What you need to do
Of all the lines in the records below, copy only those that contain the string "pool".

Recorded data
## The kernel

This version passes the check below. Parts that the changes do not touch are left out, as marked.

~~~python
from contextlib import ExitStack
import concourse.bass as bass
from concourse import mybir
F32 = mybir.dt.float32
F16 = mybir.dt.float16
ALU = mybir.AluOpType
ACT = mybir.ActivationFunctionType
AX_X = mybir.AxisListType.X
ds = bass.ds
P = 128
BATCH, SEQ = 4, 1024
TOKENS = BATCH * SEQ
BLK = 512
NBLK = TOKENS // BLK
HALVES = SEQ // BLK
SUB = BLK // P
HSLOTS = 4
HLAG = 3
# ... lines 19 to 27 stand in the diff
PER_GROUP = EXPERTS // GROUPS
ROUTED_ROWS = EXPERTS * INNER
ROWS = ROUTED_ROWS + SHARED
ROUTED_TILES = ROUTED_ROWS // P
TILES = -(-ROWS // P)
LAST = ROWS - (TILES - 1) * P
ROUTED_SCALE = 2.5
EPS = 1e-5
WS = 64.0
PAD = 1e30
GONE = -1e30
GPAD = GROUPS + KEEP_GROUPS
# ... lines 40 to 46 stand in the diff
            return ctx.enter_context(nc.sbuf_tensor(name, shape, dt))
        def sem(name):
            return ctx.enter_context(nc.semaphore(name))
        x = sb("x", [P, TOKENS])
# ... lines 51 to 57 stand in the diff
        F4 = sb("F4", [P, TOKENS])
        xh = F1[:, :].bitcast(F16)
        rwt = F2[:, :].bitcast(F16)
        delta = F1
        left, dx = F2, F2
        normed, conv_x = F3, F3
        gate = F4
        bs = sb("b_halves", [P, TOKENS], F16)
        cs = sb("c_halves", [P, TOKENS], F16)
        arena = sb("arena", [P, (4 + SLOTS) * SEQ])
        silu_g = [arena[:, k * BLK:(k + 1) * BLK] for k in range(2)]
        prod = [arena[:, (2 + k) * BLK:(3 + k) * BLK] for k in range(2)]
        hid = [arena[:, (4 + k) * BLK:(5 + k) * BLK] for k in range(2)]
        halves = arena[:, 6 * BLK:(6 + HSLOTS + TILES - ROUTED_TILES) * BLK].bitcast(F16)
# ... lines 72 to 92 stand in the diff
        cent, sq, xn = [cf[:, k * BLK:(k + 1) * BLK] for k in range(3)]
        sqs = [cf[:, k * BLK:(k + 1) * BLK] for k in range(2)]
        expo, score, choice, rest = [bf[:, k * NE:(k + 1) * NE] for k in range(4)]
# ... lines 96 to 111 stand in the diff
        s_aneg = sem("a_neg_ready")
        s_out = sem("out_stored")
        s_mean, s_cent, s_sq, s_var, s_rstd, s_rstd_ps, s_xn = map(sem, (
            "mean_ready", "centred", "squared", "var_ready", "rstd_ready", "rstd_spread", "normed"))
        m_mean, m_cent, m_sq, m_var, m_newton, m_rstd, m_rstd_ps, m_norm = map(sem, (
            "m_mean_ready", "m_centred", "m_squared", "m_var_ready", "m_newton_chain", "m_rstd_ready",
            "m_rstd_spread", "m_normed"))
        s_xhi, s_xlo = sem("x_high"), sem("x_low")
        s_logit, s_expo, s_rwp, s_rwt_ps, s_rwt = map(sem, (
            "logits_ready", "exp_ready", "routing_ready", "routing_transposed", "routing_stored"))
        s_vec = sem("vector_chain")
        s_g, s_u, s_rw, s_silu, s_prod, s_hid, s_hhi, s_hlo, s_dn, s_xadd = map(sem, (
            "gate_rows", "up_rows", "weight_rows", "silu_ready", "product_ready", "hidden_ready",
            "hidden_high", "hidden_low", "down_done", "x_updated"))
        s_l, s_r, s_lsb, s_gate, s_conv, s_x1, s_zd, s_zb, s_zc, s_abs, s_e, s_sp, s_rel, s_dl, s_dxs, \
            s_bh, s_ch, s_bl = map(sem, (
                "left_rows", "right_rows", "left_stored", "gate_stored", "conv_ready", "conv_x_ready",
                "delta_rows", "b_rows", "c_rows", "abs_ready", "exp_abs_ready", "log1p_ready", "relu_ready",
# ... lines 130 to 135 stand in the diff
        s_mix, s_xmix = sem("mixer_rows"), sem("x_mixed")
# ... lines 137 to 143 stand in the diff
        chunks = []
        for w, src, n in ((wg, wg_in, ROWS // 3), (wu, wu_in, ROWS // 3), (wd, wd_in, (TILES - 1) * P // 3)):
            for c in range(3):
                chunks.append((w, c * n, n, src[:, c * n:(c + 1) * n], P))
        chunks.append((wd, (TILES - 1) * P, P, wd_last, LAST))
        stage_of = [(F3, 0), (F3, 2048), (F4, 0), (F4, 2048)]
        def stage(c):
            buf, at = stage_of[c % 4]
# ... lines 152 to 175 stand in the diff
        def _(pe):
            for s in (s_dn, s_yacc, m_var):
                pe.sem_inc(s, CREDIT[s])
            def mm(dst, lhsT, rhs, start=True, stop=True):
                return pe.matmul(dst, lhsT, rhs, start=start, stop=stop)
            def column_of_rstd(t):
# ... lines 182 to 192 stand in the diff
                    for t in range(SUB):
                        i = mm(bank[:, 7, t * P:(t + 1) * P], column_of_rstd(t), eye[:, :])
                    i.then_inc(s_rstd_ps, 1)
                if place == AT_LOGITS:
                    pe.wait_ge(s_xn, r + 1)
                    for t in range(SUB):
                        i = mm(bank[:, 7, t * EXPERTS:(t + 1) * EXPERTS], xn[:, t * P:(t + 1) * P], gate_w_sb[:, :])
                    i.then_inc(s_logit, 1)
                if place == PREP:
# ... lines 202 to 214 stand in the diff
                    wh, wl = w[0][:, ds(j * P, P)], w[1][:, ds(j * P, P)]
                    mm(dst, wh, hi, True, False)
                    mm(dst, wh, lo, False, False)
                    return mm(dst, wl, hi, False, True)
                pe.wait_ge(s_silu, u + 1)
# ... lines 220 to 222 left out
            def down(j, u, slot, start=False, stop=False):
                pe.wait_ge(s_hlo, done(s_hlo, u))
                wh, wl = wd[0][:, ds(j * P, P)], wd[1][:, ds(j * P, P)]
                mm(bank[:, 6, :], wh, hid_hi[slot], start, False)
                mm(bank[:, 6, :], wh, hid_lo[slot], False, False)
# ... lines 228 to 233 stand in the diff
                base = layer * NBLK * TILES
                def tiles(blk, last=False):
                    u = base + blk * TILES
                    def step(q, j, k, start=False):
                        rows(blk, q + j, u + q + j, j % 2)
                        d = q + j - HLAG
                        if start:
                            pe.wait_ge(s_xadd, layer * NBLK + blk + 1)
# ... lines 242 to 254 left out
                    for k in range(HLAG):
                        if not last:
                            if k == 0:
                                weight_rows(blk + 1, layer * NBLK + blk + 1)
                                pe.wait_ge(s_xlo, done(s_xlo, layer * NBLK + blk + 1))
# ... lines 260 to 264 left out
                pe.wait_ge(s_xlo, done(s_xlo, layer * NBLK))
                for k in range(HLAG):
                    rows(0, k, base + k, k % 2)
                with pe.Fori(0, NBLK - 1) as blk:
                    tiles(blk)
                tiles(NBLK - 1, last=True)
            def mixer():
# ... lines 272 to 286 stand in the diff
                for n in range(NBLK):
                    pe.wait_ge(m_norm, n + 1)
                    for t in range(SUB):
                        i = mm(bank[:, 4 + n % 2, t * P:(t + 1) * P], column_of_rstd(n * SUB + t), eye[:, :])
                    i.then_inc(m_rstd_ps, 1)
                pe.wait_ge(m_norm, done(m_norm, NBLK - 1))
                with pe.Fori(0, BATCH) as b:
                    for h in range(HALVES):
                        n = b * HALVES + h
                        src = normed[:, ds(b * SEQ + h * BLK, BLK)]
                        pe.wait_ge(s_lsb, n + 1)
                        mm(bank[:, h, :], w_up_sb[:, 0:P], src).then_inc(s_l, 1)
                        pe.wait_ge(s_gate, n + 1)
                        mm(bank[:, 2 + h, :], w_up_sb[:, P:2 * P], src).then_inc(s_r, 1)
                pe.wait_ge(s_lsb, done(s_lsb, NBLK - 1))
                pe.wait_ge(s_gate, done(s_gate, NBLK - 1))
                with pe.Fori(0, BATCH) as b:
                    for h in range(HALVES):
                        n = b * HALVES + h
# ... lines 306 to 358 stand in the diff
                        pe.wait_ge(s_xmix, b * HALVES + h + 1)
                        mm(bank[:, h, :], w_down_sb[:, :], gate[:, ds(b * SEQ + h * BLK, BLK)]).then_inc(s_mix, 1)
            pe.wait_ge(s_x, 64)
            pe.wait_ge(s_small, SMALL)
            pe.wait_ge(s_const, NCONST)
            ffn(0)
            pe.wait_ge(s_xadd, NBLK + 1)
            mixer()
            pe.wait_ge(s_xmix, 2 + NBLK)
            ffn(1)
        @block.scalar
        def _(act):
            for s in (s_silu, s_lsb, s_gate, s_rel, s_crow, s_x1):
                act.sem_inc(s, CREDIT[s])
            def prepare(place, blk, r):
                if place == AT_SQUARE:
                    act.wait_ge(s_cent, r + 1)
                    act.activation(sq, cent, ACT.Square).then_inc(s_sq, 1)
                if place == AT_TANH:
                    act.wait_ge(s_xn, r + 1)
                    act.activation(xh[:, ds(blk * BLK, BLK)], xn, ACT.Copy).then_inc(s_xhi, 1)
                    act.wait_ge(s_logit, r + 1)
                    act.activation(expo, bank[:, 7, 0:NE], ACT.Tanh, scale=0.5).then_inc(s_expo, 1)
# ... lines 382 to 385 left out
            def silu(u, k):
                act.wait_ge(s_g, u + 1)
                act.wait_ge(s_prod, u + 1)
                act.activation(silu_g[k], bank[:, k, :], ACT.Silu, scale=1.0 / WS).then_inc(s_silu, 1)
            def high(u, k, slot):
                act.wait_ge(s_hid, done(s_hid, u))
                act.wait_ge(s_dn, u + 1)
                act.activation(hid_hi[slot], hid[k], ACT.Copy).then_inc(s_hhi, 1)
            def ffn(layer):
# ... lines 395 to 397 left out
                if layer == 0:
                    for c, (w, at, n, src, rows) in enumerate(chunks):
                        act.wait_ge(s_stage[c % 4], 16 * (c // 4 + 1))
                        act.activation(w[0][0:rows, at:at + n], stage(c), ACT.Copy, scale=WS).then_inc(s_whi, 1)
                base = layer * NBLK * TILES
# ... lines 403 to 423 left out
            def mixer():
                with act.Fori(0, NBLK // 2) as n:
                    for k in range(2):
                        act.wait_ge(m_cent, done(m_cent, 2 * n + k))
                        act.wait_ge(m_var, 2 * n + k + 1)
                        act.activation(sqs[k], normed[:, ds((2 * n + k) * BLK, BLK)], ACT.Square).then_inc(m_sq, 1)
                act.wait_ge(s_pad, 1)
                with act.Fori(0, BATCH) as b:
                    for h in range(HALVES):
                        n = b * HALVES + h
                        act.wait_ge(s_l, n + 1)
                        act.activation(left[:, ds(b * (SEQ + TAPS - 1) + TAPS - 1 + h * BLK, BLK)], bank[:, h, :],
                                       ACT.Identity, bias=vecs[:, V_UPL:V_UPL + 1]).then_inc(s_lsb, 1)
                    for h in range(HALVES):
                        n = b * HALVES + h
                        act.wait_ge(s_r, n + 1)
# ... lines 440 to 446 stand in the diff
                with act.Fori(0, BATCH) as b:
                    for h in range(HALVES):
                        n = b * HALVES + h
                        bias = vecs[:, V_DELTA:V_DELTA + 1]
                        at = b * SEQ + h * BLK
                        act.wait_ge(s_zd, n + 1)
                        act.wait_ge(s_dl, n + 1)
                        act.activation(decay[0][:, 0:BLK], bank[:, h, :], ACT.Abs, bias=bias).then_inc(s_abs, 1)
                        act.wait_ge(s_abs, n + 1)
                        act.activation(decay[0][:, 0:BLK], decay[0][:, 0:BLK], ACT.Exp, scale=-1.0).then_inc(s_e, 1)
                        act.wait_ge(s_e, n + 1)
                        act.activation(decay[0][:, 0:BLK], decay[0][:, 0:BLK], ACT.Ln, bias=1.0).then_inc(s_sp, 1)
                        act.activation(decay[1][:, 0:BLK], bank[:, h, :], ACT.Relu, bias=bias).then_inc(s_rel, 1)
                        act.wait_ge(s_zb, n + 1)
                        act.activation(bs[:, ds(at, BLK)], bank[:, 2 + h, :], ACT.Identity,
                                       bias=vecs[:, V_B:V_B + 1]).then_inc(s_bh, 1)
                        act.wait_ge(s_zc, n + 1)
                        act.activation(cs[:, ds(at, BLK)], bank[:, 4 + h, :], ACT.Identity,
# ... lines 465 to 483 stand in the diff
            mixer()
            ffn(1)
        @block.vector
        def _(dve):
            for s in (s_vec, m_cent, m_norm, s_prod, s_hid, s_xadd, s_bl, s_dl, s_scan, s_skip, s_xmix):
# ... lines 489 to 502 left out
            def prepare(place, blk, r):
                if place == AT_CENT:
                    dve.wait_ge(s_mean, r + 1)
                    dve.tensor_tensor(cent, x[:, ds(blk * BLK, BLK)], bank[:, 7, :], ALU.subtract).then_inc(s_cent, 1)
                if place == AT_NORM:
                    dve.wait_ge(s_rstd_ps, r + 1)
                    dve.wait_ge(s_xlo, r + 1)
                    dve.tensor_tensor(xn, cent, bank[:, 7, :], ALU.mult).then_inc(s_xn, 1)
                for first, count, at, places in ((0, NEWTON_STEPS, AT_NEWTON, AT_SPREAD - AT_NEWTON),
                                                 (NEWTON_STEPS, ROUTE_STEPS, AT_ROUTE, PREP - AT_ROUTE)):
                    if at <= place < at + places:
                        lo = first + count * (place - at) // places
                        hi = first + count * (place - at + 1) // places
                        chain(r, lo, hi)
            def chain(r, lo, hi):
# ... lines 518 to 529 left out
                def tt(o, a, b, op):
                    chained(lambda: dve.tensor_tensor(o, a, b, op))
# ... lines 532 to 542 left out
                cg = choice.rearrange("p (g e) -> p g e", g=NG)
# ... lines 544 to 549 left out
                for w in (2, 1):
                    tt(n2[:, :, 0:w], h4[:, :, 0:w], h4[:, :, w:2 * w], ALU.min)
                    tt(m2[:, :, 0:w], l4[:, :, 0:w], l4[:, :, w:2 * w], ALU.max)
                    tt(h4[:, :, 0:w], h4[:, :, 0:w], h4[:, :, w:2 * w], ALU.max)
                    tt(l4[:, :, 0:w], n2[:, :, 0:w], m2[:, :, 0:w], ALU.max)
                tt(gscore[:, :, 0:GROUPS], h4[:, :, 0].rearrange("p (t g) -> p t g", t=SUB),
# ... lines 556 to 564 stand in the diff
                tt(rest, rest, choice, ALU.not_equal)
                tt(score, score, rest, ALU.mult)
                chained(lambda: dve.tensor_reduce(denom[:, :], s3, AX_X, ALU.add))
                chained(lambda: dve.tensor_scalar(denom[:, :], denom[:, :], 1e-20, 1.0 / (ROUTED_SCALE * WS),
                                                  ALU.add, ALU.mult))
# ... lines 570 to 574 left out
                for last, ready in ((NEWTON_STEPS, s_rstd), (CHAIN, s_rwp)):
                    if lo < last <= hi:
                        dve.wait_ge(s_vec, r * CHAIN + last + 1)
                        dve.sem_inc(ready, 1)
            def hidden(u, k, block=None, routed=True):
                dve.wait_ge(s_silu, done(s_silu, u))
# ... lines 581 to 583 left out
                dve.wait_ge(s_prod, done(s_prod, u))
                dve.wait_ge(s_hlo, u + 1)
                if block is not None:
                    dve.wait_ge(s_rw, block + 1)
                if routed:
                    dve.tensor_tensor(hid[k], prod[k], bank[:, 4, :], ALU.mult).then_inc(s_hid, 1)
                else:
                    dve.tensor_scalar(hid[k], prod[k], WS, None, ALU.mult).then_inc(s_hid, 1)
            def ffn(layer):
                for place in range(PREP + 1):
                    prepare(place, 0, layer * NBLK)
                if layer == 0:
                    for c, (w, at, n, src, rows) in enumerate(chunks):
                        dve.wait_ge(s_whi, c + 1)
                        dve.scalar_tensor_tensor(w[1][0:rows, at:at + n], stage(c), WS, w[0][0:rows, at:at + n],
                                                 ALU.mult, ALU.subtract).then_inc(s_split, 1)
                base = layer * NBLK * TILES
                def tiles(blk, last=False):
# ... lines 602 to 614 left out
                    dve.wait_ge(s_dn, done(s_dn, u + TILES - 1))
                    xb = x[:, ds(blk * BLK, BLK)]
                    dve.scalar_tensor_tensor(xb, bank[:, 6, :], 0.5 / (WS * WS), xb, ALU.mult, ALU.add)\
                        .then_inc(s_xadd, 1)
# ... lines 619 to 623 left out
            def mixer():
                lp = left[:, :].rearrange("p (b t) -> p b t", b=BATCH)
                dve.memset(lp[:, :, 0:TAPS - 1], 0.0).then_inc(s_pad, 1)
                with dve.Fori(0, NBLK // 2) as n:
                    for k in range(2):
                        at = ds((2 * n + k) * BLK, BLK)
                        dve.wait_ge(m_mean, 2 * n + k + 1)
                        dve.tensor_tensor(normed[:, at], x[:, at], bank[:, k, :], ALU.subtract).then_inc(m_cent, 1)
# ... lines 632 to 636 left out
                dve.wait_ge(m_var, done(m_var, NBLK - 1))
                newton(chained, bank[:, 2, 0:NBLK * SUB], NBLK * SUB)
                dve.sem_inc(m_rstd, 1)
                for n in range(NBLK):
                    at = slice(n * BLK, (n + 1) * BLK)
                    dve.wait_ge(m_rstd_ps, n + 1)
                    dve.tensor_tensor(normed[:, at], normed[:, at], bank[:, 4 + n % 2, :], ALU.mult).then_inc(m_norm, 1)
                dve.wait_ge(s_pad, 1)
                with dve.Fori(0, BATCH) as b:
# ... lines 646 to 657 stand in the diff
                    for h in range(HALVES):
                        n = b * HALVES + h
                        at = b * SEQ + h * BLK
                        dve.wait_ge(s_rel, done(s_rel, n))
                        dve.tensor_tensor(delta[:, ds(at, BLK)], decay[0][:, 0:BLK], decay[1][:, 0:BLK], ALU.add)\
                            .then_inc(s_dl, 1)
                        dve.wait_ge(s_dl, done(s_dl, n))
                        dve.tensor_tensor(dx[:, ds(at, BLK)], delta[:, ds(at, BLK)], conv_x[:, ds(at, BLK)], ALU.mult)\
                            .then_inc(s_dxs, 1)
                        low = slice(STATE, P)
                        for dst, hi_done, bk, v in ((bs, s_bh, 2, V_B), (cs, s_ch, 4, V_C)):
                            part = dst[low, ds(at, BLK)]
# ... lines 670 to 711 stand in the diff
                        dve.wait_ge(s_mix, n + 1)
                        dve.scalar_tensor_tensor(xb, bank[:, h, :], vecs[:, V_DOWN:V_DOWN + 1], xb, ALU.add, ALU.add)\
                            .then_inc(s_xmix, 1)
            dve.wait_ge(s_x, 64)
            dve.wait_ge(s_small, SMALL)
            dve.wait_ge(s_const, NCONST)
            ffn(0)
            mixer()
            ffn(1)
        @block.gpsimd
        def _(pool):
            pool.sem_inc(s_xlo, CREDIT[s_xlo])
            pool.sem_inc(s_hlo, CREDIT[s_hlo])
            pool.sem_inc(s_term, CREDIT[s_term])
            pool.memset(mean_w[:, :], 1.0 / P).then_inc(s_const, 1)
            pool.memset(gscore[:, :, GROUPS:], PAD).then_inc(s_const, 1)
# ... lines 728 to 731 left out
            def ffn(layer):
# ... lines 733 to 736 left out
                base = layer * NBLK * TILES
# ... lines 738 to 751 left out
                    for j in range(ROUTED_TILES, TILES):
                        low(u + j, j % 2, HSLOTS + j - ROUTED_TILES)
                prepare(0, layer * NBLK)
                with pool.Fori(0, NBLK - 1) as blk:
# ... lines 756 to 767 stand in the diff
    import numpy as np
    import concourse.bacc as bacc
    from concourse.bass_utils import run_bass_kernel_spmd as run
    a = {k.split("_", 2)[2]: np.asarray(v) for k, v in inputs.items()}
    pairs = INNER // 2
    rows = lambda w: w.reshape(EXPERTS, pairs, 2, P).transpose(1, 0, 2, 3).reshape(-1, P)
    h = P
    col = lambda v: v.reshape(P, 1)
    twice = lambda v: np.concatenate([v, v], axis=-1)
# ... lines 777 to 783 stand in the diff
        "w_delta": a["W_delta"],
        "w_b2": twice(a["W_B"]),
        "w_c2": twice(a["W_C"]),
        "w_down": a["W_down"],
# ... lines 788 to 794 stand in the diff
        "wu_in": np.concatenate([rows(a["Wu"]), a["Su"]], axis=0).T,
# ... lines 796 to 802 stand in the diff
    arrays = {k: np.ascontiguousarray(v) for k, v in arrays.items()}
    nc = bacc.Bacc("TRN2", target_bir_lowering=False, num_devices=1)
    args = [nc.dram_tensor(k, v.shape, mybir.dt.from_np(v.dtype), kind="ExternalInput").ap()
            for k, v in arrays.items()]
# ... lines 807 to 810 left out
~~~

Answer for this exercise
        def _(pool):
            pool.sem_inc(s_xlo, CREDIT[s_xlo])
            pool.sem_inc(s_hlo, CREDIT[s_hlo])
            pool.sem_inc(s_term, CREDIT[s_term])
            pool.memset(mean_w[:, :], 1.0 / P).then_inc(s_const, 1)
            pool.memset(gscore[:, :, GROUPS:], PAD).then_inc(s_const, 1)
                with pool.Fori(0, NBLK - 1) as blk:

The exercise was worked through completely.